╭─ Data records

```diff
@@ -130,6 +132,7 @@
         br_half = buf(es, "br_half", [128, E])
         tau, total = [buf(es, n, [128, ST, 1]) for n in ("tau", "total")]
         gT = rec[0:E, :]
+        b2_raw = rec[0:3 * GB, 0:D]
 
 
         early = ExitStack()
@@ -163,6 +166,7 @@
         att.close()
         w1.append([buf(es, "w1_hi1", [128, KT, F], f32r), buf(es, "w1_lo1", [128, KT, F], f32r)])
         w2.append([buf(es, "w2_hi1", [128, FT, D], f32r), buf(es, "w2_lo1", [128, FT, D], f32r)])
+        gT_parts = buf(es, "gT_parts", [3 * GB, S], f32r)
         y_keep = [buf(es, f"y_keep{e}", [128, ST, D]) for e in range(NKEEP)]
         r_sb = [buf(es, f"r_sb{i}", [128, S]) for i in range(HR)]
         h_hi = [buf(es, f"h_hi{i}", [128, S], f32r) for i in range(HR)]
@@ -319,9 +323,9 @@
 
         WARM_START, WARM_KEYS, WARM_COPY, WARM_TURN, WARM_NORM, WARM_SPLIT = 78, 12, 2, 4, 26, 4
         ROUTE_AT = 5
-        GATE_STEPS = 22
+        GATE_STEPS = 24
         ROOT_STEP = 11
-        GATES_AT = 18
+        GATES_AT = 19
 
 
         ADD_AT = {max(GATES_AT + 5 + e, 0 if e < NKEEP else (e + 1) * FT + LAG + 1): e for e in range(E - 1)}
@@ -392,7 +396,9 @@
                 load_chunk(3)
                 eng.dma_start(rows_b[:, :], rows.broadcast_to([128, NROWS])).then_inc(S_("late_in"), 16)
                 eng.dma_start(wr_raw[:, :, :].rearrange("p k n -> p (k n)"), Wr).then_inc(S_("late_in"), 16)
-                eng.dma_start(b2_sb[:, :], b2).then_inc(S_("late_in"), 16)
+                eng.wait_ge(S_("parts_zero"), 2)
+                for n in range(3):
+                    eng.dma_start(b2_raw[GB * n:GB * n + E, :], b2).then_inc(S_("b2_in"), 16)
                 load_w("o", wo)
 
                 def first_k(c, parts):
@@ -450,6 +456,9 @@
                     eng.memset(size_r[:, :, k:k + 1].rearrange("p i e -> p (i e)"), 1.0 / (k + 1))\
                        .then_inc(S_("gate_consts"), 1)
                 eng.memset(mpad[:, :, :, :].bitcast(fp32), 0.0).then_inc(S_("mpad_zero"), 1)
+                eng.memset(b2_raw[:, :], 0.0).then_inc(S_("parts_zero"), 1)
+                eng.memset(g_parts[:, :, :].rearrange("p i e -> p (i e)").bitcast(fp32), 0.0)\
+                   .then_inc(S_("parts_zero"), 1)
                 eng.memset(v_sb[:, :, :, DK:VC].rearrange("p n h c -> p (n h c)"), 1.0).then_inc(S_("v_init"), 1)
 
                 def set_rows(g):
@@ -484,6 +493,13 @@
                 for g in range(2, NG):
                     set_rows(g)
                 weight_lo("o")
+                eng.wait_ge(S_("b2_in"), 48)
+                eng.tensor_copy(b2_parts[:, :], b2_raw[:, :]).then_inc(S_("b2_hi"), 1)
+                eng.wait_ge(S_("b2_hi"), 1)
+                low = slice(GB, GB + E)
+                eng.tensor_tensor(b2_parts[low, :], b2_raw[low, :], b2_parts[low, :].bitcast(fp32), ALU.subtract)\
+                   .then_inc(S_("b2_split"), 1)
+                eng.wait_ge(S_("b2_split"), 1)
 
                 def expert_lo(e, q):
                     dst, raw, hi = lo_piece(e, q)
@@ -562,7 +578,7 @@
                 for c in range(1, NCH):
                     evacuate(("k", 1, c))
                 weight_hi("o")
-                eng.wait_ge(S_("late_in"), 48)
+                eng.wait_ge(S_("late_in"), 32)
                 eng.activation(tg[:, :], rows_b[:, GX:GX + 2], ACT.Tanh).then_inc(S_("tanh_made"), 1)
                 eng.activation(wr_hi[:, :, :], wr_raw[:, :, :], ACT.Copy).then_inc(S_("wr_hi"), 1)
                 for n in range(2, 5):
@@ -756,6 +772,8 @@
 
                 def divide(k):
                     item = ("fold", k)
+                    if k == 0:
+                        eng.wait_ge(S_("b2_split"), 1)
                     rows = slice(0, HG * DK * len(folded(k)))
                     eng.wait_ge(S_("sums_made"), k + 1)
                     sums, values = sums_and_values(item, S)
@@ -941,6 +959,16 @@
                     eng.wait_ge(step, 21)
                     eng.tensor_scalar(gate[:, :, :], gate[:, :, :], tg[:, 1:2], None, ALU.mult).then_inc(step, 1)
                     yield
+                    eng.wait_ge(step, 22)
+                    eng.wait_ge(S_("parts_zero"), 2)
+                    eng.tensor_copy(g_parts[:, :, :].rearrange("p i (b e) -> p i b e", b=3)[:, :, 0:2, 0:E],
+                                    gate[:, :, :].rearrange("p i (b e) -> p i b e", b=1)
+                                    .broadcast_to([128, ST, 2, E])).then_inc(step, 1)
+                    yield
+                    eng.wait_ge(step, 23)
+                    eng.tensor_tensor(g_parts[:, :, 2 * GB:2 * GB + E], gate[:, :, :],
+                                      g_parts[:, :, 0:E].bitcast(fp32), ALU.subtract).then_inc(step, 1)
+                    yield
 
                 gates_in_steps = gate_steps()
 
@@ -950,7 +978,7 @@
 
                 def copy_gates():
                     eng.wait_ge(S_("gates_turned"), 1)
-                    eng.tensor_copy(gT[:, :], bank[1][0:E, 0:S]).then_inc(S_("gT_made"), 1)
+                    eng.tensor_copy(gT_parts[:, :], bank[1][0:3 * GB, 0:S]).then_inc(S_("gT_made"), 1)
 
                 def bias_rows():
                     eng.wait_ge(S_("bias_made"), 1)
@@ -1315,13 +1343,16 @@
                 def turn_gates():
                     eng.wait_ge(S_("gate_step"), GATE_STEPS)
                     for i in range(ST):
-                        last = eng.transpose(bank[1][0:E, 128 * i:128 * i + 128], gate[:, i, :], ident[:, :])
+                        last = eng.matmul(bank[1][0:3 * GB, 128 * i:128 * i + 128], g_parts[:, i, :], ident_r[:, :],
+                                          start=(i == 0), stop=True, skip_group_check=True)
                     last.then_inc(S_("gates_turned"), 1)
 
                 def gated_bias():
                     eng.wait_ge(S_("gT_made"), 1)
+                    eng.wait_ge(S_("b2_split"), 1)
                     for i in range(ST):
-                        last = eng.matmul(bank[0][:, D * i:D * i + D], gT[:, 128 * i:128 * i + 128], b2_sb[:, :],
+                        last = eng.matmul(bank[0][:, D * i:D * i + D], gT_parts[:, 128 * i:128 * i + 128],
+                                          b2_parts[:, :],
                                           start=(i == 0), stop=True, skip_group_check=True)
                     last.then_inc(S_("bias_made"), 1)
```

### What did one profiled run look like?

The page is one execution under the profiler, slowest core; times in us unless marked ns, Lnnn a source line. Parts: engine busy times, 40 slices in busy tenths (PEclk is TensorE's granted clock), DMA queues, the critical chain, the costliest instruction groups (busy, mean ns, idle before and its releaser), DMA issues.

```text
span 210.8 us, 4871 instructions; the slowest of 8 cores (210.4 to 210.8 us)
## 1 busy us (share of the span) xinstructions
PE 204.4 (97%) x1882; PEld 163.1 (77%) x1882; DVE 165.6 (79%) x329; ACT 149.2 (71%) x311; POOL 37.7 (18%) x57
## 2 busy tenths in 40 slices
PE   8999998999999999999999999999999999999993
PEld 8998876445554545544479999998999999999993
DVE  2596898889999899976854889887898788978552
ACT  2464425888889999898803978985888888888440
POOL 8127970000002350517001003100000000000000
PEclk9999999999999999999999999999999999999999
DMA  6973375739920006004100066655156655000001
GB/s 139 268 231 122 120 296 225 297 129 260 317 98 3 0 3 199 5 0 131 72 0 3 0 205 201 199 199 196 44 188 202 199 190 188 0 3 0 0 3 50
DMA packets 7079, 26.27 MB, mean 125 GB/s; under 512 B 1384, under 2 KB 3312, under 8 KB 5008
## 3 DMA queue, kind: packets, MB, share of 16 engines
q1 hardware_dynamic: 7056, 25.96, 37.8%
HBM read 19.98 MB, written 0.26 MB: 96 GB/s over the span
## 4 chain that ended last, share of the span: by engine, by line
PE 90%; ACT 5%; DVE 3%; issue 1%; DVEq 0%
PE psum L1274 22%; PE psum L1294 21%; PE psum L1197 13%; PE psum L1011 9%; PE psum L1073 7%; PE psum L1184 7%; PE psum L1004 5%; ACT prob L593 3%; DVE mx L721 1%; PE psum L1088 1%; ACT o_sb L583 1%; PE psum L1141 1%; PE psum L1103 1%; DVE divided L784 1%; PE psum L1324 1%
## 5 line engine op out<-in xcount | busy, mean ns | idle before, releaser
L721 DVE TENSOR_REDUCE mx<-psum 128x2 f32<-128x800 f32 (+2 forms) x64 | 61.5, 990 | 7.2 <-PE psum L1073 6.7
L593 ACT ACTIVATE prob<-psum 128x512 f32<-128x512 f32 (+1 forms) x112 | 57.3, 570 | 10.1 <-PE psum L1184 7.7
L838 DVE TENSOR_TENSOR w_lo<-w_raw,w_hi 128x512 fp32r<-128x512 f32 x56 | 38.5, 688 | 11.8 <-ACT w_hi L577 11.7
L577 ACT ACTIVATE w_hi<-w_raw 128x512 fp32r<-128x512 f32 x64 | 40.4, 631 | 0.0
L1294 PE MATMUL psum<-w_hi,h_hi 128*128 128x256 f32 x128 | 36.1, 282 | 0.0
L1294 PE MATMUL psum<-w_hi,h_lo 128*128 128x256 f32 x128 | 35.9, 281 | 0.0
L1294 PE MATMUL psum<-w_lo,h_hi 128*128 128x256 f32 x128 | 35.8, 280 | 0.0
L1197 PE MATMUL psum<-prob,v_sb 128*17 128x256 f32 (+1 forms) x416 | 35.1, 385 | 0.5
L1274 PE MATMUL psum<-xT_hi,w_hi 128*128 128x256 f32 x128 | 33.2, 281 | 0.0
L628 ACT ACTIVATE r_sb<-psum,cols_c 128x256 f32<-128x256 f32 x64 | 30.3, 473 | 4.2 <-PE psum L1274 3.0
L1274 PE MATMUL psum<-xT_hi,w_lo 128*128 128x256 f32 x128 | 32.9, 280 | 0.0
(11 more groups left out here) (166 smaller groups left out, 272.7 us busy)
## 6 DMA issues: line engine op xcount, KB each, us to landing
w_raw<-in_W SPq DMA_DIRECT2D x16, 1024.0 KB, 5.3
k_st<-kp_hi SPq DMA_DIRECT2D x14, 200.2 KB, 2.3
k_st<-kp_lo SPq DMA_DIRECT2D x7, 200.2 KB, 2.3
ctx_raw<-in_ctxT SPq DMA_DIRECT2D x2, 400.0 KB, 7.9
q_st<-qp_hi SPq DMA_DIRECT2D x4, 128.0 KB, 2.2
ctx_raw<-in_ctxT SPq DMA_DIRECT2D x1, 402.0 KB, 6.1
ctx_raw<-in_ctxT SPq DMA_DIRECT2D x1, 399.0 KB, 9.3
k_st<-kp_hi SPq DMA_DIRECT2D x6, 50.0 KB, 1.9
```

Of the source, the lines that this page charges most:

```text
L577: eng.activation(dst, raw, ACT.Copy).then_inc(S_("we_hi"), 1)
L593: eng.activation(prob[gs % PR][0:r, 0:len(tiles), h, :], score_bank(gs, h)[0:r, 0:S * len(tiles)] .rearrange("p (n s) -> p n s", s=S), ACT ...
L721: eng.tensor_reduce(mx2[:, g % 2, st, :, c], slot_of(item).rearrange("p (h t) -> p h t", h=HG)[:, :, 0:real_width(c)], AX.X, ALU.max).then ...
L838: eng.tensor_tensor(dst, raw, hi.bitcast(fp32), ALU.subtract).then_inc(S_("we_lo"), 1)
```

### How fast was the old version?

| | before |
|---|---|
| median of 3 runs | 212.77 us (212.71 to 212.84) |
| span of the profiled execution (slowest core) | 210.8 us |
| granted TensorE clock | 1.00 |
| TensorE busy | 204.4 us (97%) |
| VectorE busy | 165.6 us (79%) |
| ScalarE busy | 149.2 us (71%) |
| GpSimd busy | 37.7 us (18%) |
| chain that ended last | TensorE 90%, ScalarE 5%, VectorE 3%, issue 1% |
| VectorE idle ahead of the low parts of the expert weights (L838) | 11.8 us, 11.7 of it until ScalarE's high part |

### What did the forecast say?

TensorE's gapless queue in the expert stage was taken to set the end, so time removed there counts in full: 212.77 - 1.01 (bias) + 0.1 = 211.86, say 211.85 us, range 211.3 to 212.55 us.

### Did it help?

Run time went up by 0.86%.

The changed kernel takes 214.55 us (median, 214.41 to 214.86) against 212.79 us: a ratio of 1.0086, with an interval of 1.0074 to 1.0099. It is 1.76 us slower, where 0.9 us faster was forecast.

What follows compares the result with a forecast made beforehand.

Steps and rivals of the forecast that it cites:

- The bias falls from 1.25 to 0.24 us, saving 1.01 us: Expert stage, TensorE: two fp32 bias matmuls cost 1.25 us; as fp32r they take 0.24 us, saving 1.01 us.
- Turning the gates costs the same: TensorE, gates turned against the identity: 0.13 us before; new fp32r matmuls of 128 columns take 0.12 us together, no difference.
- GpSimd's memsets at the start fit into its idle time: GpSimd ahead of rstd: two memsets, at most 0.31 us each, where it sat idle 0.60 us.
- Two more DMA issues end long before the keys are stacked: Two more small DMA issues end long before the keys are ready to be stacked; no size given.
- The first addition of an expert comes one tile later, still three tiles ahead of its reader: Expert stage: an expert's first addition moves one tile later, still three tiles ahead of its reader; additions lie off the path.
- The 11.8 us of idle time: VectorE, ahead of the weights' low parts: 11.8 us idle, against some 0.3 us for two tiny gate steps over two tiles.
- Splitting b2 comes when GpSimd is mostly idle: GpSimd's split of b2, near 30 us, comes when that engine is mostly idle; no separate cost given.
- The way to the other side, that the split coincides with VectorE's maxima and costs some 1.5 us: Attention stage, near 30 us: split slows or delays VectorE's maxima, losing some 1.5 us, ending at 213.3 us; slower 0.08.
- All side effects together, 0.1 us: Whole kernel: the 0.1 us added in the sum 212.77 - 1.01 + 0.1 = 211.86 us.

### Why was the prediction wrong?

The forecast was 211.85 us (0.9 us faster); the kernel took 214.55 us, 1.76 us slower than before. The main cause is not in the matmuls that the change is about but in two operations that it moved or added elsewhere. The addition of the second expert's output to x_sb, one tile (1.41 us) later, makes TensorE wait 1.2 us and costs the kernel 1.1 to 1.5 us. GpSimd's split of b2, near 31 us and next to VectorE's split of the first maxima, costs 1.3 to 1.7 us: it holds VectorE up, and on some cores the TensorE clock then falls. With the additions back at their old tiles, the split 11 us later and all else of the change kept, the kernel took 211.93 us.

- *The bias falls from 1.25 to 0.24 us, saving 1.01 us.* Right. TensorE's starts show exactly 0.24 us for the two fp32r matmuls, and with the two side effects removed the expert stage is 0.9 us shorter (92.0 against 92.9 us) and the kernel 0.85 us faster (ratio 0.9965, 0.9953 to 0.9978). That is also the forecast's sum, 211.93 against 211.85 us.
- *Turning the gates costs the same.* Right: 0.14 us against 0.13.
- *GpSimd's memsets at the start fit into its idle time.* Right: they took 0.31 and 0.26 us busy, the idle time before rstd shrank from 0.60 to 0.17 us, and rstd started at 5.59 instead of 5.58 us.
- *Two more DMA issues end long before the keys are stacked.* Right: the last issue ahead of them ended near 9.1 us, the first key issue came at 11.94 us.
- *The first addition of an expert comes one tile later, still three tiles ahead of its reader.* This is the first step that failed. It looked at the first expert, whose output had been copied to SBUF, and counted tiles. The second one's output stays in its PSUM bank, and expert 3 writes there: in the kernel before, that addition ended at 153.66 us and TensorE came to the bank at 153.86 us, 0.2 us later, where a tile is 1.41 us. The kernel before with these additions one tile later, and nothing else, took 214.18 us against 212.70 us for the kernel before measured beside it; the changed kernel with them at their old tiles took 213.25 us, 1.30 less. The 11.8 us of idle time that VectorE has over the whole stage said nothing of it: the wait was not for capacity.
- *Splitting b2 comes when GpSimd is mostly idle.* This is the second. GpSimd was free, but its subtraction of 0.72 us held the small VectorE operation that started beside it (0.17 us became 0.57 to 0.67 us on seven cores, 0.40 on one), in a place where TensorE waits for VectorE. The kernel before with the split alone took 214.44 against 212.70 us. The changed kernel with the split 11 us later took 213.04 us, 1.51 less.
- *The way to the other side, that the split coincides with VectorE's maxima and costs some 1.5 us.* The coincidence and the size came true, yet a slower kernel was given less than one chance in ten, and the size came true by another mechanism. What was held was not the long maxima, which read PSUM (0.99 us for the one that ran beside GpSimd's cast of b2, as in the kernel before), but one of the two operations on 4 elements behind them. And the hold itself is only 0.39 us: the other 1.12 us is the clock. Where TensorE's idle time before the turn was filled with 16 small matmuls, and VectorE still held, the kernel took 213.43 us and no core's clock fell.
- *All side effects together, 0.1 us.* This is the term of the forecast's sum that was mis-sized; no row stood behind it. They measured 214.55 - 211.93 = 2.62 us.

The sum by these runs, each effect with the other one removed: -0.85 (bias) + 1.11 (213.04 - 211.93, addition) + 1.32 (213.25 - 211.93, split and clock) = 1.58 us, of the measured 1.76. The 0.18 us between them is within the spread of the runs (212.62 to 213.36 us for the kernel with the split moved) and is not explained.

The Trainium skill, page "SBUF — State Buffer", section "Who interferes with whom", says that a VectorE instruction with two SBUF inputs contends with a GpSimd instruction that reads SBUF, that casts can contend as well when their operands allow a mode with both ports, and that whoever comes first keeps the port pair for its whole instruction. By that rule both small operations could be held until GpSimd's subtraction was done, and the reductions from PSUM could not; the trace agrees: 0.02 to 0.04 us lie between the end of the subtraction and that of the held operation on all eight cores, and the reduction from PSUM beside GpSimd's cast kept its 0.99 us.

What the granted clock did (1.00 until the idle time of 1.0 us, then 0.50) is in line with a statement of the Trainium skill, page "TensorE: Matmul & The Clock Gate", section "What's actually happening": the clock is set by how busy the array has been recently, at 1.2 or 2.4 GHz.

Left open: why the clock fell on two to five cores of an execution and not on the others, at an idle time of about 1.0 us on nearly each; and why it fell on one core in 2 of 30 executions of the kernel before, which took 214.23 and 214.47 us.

╰─

Your goal
Look over the data above and show each line that contains "profiled".

Answer
### What did one profiled run look like?
| span of the profiled execution (slowest core) | 210.8 us |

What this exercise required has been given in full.